Strike A Pose
This event took place Mar 29 - Apr 5, 2017
$12 General Admission
$9 Student/Senior
$7 Member
Ester Gould & Reijer Zwaan
Netherlands & Belgium
2016
1h 23m
About
In 1990, seven young dancers joined pop star Madonna on her most controversial world tour. Wild, talented and barely twenty, the dancers set out on the trip of a lifetime. Their journey was captured in Truth or Dare, one of the highest-grossing documentaries ever. As a self-proclaimed mother to her six gay dancers plus straight Oliver, Madonna used the film to take a stand on gay rights, freedom of expression and the fight against AIDS. Madonna’s flamboyant dancers became icons of sexual freedom, inspiring people all over the world to be who you are.
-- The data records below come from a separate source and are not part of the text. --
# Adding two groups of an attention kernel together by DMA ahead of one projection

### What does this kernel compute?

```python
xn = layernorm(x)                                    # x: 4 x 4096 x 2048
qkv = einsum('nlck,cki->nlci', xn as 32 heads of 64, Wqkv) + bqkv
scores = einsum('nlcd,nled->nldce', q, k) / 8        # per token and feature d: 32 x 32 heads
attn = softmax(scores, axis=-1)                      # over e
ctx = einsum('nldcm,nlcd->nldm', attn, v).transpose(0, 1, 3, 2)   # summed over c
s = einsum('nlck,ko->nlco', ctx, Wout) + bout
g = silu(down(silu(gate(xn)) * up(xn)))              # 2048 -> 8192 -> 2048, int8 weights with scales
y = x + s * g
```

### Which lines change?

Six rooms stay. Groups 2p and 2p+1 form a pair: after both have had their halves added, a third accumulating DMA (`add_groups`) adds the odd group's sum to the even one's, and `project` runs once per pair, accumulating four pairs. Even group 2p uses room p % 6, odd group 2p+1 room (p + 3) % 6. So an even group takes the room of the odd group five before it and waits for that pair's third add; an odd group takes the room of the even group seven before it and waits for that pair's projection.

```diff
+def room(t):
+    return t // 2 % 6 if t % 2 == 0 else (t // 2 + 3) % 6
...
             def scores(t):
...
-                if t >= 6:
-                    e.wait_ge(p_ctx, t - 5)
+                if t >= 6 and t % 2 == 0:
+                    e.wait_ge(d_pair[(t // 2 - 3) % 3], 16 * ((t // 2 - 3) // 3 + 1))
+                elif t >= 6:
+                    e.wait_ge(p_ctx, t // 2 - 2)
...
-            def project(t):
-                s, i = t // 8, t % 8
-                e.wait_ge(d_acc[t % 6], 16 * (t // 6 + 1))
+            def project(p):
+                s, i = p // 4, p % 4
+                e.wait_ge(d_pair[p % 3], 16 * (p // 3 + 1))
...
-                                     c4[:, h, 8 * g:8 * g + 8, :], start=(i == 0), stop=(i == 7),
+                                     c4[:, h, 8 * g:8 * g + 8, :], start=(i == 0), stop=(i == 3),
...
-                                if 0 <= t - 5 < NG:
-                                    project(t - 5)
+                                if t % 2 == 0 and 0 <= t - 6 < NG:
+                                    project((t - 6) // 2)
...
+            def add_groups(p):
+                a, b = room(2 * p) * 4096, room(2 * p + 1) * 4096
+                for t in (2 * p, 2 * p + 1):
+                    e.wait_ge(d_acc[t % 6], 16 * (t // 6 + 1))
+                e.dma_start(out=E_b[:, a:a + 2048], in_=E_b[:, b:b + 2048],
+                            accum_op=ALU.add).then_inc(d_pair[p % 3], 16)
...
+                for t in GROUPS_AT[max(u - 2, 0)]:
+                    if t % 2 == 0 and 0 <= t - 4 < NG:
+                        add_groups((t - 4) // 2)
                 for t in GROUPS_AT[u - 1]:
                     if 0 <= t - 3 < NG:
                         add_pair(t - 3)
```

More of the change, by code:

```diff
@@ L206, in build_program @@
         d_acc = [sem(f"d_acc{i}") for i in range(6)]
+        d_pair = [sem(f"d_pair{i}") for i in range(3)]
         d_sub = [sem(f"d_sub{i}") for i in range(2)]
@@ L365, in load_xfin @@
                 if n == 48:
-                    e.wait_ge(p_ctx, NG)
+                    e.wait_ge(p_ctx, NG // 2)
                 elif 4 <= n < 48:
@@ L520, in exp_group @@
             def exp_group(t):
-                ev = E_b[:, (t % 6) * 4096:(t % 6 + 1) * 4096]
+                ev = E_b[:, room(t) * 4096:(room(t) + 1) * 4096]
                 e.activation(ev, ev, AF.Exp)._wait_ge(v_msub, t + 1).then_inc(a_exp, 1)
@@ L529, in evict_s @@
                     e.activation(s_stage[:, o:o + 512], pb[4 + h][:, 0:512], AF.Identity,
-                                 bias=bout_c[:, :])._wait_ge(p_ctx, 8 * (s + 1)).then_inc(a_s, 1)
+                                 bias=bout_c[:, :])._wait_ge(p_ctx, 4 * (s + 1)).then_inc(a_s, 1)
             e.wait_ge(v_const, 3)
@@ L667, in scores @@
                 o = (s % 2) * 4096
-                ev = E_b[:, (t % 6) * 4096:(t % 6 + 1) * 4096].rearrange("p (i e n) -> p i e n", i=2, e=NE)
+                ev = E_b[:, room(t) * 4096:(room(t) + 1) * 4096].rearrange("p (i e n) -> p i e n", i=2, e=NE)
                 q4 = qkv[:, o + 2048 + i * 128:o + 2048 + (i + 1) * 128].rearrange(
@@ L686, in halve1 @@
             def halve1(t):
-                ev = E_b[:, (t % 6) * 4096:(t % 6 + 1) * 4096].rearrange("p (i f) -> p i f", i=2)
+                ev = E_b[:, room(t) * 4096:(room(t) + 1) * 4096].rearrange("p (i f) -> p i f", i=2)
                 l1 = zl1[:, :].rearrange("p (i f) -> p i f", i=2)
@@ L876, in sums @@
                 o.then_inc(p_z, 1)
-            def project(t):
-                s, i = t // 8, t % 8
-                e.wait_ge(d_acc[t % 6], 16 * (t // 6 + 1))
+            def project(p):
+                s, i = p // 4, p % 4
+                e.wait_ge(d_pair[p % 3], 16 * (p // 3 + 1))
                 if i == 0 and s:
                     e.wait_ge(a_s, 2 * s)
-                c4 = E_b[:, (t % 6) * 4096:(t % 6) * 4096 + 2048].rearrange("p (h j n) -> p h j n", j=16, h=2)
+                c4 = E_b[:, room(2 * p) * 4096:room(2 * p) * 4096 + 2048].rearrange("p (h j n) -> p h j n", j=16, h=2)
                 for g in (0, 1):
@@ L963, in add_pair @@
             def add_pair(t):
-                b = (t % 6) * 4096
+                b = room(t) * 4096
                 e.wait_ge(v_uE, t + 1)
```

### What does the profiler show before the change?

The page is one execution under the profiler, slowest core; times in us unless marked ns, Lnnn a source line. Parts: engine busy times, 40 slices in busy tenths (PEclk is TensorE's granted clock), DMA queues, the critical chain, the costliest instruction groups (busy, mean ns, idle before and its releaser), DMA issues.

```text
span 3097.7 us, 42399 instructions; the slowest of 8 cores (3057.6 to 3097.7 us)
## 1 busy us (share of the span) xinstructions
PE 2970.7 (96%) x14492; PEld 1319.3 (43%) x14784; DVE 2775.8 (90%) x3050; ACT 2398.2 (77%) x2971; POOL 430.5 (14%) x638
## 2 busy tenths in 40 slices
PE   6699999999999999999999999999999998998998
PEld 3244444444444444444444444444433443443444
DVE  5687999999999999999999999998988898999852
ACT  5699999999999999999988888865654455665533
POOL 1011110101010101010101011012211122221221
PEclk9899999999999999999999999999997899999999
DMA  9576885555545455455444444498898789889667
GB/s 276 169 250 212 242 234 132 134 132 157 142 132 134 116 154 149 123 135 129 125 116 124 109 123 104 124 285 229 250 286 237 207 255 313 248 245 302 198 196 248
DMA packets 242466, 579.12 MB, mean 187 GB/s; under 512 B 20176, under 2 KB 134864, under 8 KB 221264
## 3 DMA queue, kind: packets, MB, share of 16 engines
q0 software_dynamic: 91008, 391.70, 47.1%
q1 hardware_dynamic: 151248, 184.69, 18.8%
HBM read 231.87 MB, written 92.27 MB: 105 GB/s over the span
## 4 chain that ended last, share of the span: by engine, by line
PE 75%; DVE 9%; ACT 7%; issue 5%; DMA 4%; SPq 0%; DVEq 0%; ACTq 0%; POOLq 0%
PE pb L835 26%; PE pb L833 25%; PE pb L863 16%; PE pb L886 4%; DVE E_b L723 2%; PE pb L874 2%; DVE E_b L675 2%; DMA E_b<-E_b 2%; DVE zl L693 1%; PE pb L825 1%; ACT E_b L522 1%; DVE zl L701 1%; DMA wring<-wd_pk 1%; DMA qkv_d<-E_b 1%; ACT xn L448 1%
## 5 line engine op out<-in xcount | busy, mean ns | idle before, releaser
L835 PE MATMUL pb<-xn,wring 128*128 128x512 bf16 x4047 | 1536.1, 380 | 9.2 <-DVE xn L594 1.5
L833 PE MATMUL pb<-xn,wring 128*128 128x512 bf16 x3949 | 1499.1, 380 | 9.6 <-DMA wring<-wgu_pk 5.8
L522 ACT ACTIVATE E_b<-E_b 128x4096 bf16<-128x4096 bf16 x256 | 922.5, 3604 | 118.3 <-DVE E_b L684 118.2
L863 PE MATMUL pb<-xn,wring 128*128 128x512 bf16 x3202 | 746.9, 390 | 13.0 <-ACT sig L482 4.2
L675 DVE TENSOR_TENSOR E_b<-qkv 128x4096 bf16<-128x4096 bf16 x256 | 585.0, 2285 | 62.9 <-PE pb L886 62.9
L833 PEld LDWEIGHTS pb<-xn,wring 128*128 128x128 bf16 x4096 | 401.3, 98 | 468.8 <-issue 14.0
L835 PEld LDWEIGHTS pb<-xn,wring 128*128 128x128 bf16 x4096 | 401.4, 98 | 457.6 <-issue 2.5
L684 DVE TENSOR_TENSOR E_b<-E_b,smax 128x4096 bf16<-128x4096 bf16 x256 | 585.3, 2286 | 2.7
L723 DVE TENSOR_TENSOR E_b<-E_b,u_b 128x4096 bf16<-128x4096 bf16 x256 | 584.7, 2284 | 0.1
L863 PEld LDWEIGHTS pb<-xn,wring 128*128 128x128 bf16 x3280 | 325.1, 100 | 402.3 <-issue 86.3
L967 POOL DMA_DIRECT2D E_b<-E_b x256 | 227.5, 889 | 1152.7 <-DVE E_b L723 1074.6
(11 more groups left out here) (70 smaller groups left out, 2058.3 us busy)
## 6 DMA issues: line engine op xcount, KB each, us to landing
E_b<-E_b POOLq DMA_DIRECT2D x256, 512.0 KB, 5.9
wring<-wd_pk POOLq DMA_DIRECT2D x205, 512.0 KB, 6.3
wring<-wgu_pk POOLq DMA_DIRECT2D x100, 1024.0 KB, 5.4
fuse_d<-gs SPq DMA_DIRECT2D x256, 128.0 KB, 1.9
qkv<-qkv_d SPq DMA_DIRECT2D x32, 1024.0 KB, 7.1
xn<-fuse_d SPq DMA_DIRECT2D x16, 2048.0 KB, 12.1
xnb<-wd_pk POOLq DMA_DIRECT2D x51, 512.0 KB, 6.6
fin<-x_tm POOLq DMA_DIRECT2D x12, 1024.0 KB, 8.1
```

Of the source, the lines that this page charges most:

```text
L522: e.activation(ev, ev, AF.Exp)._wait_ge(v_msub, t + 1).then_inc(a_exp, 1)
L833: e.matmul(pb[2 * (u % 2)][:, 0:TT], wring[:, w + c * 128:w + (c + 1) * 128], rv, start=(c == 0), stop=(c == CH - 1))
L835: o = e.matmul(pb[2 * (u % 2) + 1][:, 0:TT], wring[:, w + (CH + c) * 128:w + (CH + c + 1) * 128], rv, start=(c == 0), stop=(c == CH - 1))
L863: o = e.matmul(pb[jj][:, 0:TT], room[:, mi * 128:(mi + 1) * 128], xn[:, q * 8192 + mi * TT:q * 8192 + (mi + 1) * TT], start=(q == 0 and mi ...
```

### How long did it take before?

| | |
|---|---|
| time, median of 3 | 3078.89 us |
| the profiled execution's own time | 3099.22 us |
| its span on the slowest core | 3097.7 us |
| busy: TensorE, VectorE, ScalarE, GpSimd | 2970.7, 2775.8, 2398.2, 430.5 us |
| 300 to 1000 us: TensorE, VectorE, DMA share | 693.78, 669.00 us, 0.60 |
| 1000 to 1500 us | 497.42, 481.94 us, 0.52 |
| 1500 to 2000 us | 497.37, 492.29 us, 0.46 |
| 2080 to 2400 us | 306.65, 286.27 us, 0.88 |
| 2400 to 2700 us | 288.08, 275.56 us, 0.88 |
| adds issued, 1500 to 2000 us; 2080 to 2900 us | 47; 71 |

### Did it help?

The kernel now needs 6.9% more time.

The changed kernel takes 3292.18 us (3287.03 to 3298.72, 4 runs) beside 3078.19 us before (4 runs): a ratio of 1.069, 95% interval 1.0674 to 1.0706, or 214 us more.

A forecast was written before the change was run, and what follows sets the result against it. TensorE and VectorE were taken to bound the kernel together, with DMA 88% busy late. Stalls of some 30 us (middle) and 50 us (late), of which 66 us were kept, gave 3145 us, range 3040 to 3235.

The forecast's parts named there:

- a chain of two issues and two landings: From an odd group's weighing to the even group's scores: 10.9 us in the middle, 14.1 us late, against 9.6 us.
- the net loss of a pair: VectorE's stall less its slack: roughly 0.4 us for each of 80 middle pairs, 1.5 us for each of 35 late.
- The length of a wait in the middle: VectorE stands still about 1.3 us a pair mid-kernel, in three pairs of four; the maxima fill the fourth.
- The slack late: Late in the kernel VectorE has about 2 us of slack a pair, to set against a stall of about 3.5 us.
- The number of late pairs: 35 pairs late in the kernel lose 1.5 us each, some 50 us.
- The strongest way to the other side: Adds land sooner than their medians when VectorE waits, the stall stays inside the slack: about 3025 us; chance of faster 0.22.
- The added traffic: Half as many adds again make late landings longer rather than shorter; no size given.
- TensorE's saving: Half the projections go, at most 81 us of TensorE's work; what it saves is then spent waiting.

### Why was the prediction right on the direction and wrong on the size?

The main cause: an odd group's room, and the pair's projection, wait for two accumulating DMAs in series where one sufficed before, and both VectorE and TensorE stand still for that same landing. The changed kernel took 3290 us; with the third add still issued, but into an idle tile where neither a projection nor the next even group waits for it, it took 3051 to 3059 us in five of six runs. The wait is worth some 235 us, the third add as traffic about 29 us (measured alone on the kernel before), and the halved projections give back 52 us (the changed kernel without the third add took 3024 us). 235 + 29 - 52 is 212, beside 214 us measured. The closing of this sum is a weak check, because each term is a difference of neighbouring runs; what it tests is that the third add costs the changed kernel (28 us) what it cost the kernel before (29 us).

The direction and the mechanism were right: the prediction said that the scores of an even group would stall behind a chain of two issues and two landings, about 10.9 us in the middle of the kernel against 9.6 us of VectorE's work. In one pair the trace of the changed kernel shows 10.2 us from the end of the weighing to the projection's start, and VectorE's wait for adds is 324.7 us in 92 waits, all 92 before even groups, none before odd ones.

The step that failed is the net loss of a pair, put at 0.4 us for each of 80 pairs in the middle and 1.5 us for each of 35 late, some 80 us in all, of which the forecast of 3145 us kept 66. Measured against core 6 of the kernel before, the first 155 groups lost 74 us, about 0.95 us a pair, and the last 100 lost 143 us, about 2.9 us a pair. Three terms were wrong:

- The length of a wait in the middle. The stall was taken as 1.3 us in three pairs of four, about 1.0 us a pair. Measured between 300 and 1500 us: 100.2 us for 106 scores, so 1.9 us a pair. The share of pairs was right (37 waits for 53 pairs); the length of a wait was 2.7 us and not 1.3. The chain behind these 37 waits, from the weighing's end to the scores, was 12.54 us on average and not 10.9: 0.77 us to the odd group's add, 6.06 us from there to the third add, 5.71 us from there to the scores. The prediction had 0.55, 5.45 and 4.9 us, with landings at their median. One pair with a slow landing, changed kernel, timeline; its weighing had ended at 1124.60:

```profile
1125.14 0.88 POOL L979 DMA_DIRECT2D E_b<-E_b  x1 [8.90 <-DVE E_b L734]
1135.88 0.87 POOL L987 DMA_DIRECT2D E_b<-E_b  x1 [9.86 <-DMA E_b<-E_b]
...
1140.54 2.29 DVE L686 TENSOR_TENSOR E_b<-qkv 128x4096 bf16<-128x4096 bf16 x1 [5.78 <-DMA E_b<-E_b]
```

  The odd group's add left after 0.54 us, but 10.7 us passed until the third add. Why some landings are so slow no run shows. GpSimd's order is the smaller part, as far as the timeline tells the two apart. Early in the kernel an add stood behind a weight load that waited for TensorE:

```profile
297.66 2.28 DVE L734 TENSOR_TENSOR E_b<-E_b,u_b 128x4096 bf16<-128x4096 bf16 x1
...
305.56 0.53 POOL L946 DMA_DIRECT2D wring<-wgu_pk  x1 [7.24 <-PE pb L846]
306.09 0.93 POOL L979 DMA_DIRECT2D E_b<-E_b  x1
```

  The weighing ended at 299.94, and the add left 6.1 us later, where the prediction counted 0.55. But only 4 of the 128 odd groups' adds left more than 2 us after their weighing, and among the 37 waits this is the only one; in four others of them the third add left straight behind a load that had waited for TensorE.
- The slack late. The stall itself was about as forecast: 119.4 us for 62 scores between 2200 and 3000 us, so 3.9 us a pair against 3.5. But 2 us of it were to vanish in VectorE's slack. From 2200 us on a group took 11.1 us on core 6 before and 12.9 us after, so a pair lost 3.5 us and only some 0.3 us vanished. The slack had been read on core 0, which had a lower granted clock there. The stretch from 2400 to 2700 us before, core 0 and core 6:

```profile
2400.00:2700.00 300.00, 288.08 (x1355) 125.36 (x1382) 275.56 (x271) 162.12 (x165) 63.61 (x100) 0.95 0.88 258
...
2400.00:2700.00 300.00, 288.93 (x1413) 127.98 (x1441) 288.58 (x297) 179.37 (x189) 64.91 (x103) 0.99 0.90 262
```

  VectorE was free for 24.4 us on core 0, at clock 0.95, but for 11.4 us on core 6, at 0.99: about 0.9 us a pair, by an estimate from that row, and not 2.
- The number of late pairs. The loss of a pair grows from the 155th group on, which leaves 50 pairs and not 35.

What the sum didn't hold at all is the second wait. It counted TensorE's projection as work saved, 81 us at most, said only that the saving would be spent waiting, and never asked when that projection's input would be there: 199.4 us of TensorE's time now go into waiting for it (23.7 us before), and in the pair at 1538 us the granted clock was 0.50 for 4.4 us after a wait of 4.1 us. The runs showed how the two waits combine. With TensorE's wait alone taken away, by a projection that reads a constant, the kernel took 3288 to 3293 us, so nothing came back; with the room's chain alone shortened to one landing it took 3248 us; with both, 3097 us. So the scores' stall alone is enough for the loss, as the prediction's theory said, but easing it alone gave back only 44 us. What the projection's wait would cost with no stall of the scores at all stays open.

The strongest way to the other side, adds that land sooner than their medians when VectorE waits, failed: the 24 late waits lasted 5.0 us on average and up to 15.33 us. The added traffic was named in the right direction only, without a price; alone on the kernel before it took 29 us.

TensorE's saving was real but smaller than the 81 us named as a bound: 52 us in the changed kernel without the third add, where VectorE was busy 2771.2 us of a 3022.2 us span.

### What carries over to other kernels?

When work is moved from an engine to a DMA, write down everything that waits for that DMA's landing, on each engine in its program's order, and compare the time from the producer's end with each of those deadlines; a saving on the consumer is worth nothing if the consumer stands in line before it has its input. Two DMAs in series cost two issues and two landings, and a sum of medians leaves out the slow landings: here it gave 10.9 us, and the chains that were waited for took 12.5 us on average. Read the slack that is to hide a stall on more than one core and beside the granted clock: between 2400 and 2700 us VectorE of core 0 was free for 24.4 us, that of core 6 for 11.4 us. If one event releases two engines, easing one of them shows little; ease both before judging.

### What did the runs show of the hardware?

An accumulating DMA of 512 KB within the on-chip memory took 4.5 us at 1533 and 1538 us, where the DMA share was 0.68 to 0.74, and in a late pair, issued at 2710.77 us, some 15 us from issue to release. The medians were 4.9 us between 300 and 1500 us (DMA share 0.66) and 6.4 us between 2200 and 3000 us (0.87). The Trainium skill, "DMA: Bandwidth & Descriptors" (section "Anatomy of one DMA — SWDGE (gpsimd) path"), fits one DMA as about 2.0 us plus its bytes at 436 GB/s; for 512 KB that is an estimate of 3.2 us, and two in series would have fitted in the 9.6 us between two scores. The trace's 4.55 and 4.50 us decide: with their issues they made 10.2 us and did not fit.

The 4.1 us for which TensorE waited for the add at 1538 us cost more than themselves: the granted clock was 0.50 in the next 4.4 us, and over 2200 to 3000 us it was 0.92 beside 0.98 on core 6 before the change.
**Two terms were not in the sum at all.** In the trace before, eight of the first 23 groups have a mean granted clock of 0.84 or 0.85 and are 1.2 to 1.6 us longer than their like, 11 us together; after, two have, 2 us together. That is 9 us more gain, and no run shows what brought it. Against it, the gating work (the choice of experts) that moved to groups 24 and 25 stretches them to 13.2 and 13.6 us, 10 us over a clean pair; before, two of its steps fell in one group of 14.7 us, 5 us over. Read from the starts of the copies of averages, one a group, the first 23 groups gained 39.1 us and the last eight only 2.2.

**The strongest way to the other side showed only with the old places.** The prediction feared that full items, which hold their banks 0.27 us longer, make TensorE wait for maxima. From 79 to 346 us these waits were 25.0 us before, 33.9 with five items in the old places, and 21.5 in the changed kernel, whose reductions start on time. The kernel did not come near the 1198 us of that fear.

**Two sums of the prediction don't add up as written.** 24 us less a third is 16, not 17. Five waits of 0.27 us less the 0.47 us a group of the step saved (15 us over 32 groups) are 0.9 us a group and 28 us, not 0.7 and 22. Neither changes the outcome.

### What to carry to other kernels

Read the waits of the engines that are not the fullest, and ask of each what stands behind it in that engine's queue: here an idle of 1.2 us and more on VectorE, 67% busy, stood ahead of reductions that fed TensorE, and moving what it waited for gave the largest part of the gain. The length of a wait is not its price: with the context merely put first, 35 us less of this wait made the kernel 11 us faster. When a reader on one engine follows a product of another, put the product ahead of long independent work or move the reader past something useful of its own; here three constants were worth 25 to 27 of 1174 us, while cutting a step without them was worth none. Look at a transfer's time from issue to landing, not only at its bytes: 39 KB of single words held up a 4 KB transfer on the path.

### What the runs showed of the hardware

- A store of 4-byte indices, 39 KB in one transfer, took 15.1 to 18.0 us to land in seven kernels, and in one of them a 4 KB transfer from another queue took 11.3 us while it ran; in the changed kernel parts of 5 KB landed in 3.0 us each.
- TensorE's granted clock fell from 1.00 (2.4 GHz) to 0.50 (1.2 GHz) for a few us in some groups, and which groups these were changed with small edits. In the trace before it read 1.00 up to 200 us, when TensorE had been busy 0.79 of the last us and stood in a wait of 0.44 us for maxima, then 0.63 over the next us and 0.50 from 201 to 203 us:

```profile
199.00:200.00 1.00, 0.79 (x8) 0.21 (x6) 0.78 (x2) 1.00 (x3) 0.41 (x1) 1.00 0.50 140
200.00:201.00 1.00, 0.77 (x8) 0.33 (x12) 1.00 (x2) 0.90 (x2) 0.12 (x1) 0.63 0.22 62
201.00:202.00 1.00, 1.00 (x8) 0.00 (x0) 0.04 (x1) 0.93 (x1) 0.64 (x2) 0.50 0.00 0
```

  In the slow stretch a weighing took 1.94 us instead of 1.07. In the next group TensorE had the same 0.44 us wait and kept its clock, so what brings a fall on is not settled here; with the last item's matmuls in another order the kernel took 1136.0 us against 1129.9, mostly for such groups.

At the height of the AIDS epidemic and in the aftermath of the conservative Reagan era, Truth or Dare introduced audiences to fun-loving, bold and larger-than-life gay characters. The film was ground-breaking, featuring two guys kissing passionately during the famous Truth or Dare scene. Madonna, determined to push the envelope, defended the film ferociously: “If you keep putting something in people’s faces, eventually, maybe they can come to terms with it.” The message stuck: even today, the dancers receive thank-you letters from people around the world recalling how the film changed their lives.
Although they were pivotal to Madonna’s message, the dancers weren’t living it. In fact, Gabriel wasn’t proud of being gay at all. After failing to persuade Madonna to cut out the kissing scene that would ‘out’ him to his family and friends, he filed a lawsuit against her. A few years later, the 26-year-old died of AIDS, a disease that had shamed him into silence. And Gabriel wasn’t the only one: Carlton – big, bold and the only dancer who was trusted to lift up the pop icon – was HIV-positive and almost collapsed under the secret that he was carrying on tour. Years of faking and lying distort his life to this day. A third dancer is still hiding an important part of himself and now finally wants to open up.
In Strike a Pose, we encounter the dancers on a new journey. For the first time they tell us how hard it has been to live the liberated life they were promoting on stage. Their incredible stories reveal how fear of other people’s judgment holds us back and how hard it is to accept yourself when you feel different. Twenty-five years after the tour and the film that marked pop and gay culture as much as their own lives, the dancers, their dramatic stories and their fierce moves inspire us once again. What does it really take to express yourself?